TD Target in Double DQN

In Double DQN, the TD target is modified to decouple action selection and action evaluation:

\[y_{\text{DoubleDQN}} = r + \gamma Q(s', \arg\max_{a'} Q(s', a'; \theta); \theta^-)\]

Use the online network ($\theta$) to select the best action:
\[a^* = \arg\max_{a'} Q(s', a'; \theta)\]
Use the target network ($\theta^-$) to evaluate the selected action:
\[Q(s', a^*; \theta^-)\]

Benefit:

Reduces overestimation bias by not evaluating with the same network that was used to select.
Helps avoid propagating over-optimistic estimates through the Q-function.

2.8.5 Summary of Double DQN

Double DQN is an incremental improvement over DQN.
It does not change the architecture — it modifies only the target computation.
It retains all benefits of DQN while reducing overestimation.

Target in DQN:

\[y_{\text{DQN}} = r + \gamma \max_{a'} Q(s', a'; \theta^-)\]

Target in Double DQN:

\[y_{\text{DoubleDQN}} = r + \gamma Q(s', \arg\max_{a'} Q(s', a'; \theta); \theta^-)\]

This design choice helps make Q-learning with function approximation more robust, particularly in the presence of noisy or untrained Q-values.

2.9 Networks in DQN and Double DQN

2.9.1. In DQN

DQN maintains two neural networks, both approximating the Q-function:

Online Q-Network: $Q(s, a; \theta)$

This is the main network that is trained.
Used for:
- Action selection (e.g., $\epsilon$-greedy or $\arg\max_a Q(s, a; \theta)$)
- Evaluating Q-values for the current transition
- Backpropagation and gradient updates

Target Q-Network: $Q(s, a; \theta^-)$

A frozen copy of the online network.
Used only to compute the TD target in training:
\[y = r + \gamma \max_{a'} Q(s', a'; \theta^-)\]
Updated periodically (e.g., every $K$ steps) via:
\[\theta^- \leftarrow \theta\]

2.9.2 In Double DQN

Double DQN still uses the same two networks as DQN:

Online Q-Network: $Q(s, a; \theta)$

Same role as in DQN.
Used to select the action for the next state:
\[a^* = \arg\max_{a'} Q(s', a'; \theta)\]
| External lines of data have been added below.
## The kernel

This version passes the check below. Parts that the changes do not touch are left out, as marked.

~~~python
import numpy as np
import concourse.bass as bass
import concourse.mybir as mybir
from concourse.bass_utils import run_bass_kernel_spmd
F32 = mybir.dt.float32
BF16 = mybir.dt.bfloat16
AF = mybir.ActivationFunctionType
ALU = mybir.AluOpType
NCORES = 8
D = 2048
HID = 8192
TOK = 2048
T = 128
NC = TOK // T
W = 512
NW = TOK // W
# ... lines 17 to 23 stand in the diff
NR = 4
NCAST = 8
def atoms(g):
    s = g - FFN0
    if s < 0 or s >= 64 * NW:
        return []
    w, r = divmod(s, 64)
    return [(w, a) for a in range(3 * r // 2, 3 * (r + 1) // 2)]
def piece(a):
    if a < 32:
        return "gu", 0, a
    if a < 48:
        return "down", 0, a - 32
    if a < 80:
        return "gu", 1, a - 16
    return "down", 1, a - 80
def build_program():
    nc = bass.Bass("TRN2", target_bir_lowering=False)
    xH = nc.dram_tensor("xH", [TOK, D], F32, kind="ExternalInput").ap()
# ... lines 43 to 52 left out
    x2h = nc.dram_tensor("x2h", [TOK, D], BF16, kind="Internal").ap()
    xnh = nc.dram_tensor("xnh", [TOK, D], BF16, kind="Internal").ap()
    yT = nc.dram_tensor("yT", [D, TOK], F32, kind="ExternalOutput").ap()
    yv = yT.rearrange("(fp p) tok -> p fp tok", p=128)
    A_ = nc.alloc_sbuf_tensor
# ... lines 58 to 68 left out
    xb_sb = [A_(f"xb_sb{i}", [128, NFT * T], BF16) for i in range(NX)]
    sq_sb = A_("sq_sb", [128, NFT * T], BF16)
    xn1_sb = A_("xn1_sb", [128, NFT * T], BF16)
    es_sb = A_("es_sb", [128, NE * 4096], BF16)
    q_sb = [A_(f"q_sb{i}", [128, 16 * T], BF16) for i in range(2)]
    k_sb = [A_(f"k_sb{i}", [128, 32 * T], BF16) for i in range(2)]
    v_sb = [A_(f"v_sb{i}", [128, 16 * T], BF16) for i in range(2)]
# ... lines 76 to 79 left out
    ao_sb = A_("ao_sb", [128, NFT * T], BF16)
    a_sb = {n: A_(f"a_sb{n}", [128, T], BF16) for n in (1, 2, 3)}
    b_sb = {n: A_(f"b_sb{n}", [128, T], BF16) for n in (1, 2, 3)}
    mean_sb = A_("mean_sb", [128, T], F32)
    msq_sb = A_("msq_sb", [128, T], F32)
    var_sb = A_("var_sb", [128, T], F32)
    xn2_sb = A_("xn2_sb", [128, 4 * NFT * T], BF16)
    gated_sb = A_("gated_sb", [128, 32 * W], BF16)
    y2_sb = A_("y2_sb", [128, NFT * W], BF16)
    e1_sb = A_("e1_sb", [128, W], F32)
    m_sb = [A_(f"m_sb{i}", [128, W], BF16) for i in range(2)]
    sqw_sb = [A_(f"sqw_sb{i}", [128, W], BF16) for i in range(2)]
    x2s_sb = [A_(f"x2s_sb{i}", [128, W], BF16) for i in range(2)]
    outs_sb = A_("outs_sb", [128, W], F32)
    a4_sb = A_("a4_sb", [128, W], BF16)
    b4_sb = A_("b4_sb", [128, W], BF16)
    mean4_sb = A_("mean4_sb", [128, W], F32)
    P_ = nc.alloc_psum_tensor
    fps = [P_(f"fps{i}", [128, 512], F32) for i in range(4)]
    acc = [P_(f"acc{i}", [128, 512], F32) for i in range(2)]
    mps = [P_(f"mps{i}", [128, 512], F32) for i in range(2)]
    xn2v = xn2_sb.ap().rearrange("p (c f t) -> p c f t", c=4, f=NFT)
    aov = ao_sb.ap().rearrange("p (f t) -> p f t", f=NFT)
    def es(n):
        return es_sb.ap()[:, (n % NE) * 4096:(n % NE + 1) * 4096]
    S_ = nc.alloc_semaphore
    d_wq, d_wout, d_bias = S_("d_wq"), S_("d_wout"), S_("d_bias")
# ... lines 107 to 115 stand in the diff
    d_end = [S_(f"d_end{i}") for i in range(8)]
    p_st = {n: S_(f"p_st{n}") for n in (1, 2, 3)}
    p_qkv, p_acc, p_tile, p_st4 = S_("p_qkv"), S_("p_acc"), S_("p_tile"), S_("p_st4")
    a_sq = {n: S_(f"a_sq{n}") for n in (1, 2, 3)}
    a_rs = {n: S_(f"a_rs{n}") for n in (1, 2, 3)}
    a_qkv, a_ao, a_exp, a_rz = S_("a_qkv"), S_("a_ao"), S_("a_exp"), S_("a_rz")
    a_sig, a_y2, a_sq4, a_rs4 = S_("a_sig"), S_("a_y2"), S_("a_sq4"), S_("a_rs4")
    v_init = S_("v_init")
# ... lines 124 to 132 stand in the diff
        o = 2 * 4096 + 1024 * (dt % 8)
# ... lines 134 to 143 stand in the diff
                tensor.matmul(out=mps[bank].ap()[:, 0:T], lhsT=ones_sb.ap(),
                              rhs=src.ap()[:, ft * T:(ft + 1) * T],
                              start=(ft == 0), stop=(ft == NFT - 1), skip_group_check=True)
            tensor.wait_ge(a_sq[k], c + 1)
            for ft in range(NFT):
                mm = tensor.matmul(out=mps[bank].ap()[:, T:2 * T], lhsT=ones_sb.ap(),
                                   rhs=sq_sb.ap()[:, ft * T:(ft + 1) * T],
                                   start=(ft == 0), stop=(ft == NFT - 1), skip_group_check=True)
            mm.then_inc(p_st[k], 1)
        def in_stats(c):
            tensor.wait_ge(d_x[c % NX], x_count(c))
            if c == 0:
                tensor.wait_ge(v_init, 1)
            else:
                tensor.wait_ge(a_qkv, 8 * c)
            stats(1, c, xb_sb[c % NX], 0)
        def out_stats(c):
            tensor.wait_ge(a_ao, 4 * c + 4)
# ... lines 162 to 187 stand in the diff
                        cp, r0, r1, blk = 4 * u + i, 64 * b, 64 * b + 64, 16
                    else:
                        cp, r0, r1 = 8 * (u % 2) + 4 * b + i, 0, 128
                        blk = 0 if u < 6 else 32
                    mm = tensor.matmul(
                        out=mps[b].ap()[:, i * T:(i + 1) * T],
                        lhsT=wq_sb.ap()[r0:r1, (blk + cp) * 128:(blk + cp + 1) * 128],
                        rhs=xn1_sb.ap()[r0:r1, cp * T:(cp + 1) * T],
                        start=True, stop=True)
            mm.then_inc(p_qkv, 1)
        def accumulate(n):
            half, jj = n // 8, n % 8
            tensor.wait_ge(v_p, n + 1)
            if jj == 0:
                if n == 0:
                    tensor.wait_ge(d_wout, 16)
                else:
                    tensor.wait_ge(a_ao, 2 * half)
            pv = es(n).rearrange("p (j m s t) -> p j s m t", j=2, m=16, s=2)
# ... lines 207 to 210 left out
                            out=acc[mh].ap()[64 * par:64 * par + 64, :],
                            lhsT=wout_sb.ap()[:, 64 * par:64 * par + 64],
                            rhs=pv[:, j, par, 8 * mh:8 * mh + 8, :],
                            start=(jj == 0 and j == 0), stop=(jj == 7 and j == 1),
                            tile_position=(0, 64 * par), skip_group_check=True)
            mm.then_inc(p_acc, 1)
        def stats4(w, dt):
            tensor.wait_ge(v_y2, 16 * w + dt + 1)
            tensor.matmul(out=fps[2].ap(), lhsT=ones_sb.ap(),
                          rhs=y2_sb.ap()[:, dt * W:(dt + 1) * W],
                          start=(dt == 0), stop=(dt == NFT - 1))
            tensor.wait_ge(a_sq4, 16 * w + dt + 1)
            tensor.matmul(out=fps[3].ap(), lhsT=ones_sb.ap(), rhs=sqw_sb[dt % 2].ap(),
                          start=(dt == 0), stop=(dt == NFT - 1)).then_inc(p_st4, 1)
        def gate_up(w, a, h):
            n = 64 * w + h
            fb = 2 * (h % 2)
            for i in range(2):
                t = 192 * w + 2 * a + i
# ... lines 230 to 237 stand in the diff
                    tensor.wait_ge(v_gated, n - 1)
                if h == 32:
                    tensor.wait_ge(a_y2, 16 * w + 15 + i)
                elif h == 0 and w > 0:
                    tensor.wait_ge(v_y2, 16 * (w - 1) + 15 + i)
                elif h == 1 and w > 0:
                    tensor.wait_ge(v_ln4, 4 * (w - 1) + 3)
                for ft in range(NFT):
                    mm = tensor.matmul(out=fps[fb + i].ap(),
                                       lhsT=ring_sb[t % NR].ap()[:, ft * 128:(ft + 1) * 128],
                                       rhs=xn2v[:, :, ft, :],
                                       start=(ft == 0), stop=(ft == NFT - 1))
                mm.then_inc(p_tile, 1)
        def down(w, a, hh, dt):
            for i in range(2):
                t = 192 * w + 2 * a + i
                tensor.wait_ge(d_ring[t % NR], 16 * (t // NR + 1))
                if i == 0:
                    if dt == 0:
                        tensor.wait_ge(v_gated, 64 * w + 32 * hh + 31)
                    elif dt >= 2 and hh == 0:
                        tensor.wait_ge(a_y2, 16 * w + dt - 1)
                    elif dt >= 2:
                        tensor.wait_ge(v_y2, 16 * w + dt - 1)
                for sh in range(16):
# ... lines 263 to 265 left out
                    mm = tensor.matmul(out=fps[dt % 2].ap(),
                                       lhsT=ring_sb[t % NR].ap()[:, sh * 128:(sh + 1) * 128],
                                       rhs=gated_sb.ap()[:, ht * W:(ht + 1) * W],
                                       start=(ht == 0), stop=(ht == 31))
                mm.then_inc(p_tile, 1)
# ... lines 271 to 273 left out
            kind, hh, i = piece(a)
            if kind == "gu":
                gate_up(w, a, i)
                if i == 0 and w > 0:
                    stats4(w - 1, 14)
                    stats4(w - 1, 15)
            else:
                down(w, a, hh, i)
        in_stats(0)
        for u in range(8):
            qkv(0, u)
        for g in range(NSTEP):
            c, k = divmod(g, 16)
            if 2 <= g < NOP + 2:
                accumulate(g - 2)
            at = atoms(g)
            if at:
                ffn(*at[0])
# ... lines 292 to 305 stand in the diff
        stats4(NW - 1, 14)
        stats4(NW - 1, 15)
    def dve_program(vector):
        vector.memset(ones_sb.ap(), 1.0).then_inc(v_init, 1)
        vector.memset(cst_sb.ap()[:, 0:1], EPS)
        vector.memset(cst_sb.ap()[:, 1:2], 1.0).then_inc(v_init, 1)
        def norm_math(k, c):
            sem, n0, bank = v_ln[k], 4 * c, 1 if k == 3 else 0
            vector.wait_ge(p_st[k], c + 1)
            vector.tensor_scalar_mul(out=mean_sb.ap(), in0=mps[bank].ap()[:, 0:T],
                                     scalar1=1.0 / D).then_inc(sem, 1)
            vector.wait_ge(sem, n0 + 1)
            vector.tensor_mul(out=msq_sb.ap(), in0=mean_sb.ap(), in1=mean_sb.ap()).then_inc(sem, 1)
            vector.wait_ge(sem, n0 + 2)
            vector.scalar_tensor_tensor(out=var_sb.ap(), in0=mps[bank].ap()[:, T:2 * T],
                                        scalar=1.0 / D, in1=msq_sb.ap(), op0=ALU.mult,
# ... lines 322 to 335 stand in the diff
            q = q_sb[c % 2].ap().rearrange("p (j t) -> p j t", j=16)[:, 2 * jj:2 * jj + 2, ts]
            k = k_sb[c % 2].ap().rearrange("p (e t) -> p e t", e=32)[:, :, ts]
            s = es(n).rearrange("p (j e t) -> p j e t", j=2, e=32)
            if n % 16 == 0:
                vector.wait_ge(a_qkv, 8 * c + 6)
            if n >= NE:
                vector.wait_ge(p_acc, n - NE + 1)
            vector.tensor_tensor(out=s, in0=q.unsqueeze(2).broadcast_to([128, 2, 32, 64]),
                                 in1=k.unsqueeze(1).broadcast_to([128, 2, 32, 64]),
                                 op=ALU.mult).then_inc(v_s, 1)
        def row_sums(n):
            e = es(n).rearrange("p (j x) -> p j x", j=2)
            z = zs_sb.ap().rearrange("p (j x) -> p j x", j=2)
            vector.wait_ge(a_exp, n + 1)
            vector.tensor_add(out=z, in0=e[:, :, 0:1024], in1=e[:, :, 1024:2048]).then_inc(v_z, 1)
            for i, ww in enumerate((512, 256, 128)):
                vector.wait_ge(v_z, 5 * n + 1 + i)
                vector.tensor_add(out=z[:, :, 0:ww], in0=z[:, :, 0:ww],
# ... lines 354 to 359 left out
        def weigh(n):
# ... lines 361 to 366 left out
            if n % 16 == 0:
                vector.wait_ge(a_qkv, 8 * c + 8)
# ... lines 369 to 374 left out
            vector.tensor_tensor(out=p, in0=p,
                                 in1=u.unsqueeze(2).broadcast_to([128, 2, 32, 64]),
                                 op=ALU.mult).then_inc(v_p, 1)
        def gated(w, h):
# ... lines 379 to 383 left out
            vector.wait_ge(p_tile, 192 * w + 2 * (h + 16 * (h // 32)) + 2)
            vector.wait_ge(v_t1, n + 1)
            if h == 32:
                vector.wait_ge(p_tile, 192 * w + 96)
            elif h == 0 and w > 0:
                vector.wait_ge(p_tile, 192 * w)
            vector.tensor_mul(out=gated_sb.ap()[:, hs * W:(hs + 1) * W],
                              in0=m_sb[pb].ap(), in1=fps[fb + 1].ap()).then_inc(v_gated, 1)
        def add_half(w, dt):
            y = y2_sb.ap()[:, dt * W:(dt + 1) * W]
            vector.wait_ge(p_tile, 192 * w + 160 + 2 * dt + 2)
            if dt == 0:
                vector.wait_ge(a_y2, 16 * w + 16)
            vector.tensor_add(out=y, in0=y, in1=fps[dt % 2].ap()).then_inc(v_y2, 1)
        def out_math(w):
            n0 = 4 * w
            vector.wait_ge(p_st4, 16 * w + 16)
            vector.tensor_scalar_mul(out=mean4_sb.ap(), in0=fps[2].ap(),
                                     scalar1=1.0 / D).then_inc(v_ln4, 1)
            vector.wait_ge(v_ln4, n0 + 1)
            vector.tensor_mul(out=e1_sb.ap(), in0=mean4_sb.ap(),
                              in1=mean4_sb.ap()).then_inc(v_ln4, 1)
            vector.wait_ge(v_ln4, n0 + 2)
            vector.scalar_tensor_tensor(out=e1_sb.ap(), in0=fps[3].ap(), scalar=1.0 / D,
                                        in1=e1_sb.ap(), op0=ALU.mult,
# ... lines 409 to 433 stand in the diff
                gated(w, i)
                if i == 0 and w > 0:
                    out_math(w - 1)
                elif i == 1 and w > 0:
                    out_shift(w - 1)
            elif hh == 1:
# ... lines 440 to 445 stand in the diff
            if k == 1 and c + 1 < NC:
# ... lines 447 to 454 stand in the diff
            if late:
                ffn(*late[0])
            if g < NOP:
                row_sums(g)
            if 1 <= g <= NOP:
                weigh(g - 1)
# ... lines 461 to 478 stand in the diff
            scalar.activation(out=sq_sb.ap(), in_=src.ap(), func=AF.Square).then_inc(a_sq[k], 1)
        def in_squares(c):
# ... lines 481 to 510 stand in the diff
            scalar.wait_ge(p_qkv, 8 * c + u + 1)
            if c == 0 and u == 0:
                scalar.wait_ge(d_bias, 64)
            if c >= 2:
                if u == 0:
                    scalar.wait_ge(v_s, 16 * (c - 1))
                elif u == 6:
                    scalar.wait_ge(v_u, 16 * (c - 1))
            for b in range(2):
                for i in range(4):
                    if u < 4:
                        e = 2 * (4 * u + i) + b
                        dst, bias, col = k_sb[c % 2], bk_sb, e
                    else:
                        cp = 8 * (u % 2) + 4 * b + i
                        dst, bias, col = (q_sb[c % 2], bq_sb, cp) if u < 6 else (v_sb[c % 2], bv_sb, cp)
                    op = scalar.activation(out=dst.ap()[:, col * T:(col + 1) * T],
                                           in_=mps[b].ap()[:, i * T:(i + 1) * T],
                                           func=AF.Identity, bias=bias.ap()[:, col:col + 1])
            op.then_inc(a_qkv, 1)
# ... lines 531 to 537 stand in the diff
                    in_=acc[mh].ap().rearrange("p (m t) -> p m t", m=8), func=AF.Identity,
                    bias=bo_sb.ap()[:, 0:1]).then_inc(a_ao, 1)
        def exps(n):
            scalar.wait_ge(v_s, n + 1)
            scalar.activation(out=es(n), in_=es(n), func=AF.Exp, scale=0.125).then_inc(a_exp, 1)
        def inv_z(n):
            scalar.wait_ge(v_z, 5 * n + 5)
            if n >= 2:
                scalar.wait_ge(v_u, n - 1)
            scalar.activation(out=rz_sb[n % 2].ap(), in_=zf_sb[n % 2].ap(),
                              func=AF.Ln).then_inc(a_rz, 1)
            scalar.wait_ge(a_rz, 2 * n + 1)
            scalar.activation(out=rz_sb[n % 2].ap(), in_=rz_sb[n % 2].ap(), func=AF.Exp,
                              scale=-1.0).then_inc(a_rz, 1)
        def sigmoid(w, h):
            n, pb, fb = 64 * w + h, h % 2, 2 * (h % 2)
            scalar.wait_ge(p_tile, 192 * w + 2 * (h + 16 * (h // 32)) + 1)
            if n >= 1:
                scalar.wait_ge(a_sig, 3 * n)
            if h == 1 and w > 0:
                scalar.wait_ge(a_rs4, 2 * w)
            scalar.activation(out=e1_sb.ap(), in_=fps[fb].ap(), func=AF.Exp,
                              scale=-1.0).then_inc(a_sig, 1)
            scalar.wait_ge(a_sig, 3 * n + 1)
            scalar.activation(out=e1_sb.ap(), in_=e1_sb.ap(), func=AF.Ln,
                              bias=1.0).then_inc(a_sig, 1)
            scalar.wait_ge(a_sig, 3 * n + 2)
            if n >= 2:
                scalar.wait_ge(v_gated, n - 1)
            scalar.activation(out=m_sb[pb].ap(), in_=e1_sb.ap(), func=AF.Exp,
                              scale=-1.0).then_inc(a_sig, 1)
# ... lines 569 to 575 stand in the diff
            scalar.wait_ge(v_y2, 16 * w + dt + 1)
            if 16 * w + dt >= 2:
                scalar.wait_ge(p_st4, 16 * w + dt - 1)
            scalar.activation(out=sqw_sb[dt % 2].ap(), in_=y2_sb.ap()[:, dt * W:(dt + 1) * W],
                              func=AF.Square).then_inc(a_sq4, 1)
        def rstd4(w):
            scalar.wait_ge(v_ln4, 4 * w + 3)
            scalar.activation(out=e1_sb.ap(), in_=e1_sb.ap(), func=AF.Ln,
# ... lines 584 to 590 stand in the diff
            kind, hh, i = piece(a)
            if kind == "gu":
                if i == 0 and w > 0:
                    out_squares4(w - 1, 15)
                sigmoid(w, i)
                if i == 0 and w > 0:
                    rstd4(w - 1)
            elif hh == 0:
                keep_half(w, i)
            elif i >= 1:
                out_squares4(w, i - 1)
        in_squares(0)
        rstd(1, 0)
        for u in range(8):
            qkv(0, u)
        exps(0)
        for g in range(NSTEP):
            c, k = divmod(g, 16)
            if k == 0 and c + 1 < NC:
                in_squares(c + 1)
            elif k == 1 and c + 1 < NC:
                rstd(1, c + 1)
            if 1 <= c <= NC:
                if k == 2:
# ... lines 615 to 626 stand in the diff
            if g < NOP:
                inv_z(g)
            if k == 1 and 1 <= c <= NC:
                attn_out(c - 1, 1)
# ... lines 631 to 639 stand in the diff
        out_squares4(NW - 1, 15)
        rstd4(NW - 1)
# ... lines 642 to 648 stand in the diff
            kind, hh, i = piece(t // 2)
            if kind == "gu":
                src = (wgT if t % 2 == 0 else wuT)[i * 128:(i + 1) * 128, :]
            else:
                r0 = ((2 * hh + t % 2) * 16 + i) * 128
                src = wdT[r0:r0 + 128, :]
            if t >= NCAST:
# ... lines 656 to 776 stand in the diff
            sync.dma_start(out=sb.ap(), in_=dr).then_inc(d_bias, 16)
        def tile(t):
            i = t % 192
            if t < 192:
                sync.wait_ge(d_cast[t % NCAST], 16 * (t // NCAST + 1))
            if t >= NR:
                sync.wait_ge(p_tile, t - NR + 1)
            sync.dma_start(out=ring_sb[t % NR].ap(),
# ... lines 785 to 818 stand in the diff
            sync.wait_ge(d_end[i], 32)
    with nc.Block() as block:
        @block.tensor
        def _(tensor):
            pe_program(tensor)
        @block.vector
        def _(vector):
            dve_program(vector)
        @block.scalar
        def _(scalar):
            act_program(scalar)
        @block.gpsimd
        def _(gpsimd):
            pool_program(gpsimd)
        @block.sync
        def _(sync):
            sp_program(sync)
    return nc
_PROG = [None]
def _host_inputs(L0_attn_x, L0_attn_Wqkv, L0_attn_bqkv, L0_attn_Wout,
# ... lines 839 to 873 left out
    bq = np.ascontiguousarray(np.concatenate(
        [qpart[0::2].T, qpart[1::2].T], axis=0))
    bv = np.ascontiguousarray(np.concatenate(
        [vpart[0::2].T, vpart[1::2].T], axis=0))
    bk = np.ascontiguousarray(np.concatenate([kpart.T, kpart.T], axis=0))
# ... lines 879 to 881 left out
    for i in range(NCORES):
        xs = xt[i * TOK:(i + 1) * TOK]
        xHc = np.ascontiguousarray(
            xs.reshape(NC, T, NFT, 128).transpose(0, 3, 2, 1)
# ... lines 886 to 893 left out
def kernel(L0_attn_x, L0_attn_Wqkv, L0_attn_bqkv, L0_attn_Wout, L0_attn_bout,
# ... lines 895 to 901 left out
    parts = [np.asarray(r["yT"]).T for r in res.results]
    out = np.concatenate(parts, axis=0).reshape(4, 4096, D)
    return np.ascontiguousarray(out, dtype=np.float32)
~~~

Target Q-Network: $Q(s, a; \theta^-)$

Same role as in DQN.
Used to evaluate the selected action:
\[y = r + \gamma Q(s', a^*; \theta^-)\]

2.9.3 Summary Table

Component	DQN	Double DQN
Online Network	$Q(s, a; \theta)$	$Q(s, a; \theta)$
Target Network	$Q(s, a; \theta^-)$	$Q(s, a; \theta^-)$
Target Equation	$\max_{a’} Q(s’, a’; \theta^-)$	$Q(s’, \arg\max_{a’} Q(s’, a’; \theta); \theta^-)$
Number of Networks	2	2

3. Actor-Critic Paradigm

Actor-critic methods separate:

The actor: a policy network that outputs $\pi(a|s)$
The critic: a value function estimator, such as $Q^\pi(s, a)$

3.1 Limitations of Value-Based Methods (DQN, Double DQN)

While DQN and Double DQN advanced value-based reinforcement learning, they are inherently limited by the structure of Q-learning and its reliance on value functions alone.

Key Limitations:

Incompatibility with Continuous Action Spaces

\[\pi(s) = \arg\max_a Q(s, a)\]

This maximization is infeasible in continuous action spaces, where $\mathcal{A}$ is infinite and $\arg\max$ is non-differentiable.

No Explicit or Differentiable Policy

\[\pi(s) = \arg\max_a Q(s, a)\]

This prevents use of gradient-based policy optimization and restricts learning to discrete actions.

Exploration Challenges

$\epsilon$-greedy policies are simple but poorly suited for environments requiring structured exploration or stochasticity.

Overestimation Bias in Bootstrapped Targets

\[y = r + \gamma Q(s', \arg\max_{a'} Q(s', a'; \theta); \theta^-)\]

This bias can destabilize training, especially with function approximators.

No Direct Policy Optimization

Q-learning maximizes value indirectly through value iteration, not through direct optimization of a reward-maximizing policy.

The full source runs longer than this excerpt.